La política fiscal del gobierno de coalición progresista del PSOE y Sumar se presenta como la aliada de la clase media, ya que está orientada, según aseguran, a que "contribuya el que más tiene". Pero existe un elemento que genera desequilibrios fiscales entre la gran mayoría de contribuyentes, y es la no deflactación del Impuesto sobre la Renta de las Personas Físicas (IRPF). Según un reciente informe de la OCDE, el hecho de no ajustar los tramos a la inflación hizo que una persona soltera y sin hijos que cobra el salario medio de España en 2025 (32.678 euros brutos al año) perdiese tres décimas de poder adquisitivo.En concreto, las subidas salariales medias en España hicieron que la nómina media pasase de 31.472 euros brutos al año a casi 33. 000. En concreto, se registró un incremento salarial medio de un 3,8% entre esos años. Pero a este aumento hay que restarle el incremento de la inflación de ese año, que se quedó en un 2,6%. Esto deja el incremento del poder adquisitivo en un 1,2% interanual. En cambio, la carga fiscal sobre este tipo de salarios se incrementó un 1,5% en el IRPF, por lo que, realmente, el poder adquisitivo se redujo tres décimas.

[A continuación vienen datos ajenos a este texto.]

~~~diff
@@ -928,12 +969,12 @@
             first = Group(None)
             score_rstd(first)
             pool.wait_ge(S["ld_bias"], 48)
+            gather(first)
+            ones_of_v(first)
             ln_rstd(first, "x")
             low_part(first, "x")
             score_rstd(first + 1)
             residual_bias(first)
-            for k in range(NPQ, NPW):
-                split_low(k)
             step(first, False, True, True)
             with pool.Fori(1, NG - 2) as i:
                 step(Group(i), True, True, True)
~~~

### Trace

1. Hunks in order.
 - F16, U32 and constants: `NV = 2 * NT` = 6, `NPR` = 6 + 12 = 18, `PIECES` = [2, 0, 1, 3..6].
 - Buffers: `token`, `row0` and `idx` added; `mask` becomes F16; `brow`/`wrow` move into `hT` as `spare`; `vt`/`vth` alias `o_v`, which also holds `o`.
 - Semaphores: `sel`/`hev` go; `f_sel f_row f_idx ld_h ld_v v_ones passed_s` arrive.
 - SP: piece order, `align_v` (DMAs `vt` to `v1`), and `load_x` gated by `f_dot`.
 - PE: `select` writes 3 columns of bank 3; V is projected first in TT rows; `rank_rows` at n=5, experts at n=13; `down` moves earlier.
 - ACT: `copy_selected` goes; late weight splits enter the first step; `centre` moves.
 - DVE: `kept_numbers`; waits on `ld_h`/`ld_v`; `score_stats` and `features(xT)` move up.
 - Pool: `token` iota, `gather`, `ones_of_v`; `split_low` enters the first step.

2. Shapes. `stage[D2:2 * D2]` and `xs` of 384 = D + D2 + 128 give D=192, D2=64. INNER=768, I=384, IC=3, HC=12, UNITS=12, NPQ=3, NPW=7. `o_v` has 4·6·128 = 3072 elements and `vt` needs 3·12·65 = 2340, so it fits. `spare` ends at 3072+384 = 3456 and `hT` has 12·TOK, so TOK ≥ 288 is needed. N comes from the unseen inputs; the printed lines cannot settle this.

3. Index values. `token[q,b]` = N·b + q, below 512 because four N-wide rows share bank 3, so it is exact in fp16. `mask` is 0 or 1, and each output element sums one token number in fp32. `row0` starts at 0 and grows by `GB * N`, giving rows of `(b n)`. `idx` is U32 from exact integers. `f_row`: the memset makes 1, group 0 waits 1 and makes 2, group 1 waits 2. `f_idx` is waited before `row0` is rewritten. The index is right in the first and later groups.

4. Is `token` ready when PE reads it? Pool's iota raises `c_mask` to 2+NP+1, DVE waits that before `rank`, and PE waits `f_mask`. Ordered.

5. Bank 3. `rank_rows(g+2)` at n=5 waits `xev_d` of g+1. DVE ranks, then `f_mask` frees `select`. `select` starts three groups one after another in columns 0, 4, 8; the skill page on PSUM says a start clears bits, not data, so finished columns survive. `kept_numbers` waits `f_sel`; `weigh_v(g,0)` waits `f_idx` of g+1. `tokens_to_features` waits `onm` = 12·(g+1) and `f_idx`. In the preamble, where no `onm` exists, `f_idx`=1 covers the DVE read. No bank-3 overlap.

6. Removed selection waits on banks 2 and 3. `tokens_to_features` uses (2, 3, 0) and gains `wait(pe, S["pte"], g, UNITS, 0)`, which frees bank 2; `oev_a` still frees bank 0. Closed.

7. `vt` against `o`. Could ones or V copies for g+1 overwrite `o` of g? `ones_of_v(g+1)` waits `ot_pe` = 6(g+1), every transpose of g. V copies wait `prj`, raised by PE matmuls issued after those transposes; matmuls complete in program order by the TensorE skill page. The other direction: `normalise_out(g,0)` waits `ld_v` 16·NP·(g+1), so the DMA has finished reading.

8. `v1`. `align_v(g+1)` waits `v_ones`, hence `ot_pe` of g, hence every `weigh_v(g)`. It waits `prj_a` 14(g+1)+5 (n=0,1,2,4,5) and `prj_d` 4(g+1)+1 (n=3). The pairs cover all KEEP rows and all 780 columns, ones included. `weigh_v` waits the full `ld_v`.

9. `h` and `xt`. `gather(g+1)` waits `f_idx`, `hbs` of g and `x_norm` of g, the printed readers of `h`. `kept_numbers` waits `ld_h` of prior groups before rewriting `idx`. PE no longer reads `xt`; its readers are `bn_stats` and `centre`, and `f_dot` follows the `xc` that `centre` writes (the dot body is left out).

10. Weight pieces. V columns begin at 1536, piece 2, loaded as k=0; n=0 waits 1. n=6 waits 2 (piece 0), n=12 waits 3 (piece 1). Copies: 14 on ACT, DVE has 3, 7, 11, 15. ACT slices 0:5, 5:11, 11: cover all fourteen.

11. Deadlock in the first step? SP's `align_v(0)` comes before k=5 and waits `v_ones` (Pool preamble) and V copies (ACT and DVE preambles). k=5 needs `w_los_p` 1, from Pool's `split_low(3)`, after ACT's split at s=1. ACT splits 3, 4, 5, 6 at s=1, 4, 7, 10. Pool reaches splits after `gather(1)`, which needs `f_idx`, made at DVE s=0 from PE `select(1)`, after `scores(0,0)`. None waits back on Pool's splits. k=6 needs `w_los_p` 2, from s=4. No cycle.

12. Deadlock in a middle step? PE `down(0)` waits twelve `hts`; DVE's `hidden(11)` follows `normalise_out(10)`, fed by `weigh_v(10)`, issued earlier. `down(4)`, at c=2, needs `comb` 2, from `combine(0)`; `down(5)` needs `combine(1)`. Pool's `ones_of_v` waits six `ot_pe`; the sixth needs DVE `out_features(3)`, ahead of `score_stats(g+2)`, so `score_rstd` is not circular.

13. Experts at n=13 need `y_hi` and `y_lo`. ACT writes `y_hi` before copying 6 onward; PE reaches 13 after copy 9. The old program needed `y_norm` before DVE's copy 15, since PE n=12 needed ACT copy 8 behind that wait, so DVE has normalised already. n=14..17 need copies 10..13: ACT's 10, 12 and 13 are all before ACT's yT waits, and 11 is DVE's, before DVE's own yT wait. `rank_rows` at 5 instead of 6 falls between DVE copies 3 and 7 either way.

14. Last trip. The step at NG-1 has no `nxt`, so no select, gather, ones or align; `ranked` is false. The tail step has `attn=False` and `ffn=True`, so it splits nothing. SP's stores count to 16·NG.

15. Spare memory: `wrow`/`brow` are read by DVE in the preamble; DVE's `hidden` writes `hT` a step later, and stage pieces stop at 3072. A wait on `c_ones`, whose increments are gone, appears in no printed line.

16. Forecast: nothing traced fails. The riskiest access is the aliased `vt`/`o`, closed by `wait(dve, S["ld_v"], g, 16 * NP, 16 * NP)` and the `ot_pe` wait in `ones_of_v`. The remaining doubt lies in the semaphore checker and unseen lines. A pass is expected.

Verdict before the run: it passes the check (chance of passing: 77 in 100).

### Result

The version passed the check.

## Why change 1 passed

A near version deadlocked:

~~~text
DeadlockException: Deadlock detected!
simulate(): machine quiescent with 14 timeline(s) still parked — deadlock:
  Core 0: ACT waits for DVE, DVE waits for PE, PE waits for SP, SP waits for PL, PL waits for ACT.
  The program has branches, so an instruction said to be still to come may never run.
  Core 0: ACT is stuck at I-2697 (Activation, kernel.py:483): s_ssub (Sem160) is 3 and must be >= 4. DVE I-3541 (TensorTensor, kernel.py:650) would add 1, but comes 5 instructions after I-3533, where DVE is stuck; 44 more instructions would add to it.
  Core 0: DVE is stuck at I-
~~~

La economista experta en política fiscal de Tax Foundation, un think tank con sede en Washington y Bruselas, especialista en fiscalidad global, Cristina Enache, explicó en su momento a elEconomista.es que España lleva "décadas" sin deflactar el tramo estatal del IRPF "y esto se traduce en una subida fiscal encubierta que ha estado mermando el poder adquisitivo de las familias y los trabajadores".